Understanding the properties of matter under extreme densities, temperatures and pressures has emerged as a highly active frontier at the interface of plasma and solid state physics, quantum chemistry and material science. In nature, such warm dense matter (WDM) abounds in a number of astrophysical objects including giant planet interiors, brown and white dwarf, and the outer layer of neutron stars. On Earth, WDM plays an increasingly important role for material science, synthesis and discovery. A particularly exciting application is given by inertial confinement fusion, where, during the initial stage of the compression path, both the fusion fuel and the surrounding ablator material have to traverse the WDM regime in a controlled way to reach ignition.
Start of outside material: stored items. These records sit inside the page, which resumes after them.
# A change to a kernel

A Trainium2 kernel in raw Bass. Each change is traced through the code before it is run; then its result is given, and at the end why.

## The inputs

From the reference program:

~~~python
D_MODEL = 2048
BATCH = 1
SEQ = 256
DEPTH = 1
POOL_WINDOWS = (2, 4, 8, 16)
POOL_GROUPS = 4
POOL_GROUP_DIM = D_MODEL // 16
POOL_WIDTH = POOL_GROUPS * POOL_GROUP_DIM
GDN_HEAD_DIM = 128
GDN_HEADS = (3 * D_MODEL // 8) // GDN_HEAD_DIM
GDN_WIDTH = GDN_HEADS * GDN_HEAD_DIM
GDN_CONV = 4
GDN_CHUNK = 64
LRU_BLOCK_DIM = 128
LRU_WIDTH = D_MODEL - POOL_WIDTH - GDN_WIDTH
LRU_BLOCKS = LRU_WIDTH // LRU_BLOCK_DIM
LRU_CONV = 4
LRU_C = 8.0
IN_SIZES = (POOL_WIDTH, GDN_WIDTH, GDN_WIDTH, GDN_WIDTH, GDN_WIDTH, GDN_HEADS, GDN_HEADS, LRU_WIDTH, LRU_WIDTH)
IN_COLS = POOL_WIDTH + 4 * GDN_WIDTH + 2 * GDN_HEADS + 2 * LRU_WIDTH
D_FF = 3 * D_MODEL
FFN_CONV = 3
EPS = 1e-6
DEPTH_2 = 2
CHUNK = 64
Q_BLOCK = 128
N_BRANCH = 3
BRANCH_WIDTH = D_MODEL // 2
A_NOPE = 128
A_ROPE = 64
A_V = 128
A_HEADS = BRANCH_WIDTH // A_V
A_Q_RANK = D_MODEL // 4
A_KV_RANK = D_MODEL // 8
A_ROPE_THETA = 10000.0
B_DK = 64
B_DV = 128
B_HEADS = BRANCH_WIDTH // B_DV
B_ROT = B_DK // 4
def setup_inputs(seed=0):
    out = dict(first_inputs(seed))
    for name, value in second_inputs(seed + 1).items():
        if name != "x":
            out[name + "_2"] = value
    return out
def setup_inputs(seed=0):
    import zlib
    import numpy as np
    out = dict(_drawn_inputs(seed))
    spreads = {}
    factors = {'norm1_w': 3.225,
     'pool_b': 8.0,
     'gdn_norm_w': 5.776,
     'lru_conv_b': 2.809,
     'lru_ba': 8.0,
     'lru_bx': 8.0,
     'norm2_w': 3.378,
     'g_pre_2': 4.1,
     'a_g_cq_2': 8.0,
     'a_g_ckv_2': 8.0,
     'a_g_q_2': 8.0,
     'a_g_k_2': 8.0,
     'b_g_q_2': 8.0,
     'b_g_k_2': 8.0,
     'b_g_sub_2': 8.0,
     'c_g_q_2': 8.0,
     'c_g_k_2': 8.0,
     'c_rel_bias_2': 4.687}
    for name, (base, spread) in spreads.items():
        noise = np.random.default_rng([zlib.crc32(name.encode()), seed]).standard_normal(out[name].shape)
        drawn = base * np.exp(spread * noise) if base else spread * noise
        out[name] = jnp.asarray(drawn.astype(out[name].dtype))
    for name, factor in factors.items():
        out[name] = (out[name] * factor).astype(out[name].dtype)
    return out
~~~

From a theoretical perspective, the rigorous description of WDM constitutes a most formidable challenge as it must holistically treat the complex interplay of effects such as Coulomb coupling, quantum degeneracy, strong thermal excitation, and partial ionization. This is difficult even for state-of-the-art density functional theory simulations, which require external input in the form of the electronic exchange-correlation (XC) functional. While the accuracy of various XC-functional approximations is reasonably well understood at ambient conditions, the development of explicitly thermal XC-functionals that consistently take into account temperature effects remains in its infancy. In addition, novel developments are hampered by the almost complete absence of reliable benchmark data.
Within PREXTREME, we aim to fundamentally change this unsatisfactory situation by developing cutting-edge path integral Monte Carlo (PIMC) simulations. The key strength of the PIMC method is that it is a) approximation-free and b) does not require any empirical external input. The main limitation is the notorious fermion sign problem---an exponential computational bottleneck that poses great practical limitations within physics, quantum chemistry, and increasingly also material science and computational biology. PREXTREME will first push the boundaries of existing PIMC methodologies to obtain the first exact simulation results for a number of light elements over substantial parts of the relevant WDM parameter space; in addition to being very interesting in their own right, these simulation results will also constitute invaluable benchmark data for commonly used theoretical models and approximations. Finally, we aim to develop a controlled, systematic and fundamental solution to the fermion sign problem by combining PIMC with modern machine-learning techniques. The resulting sign-problem free PIMC implementation will be made openly available and has the potential to be a true game changer for the simulation of quantum many-body systems in a plethora of research fields.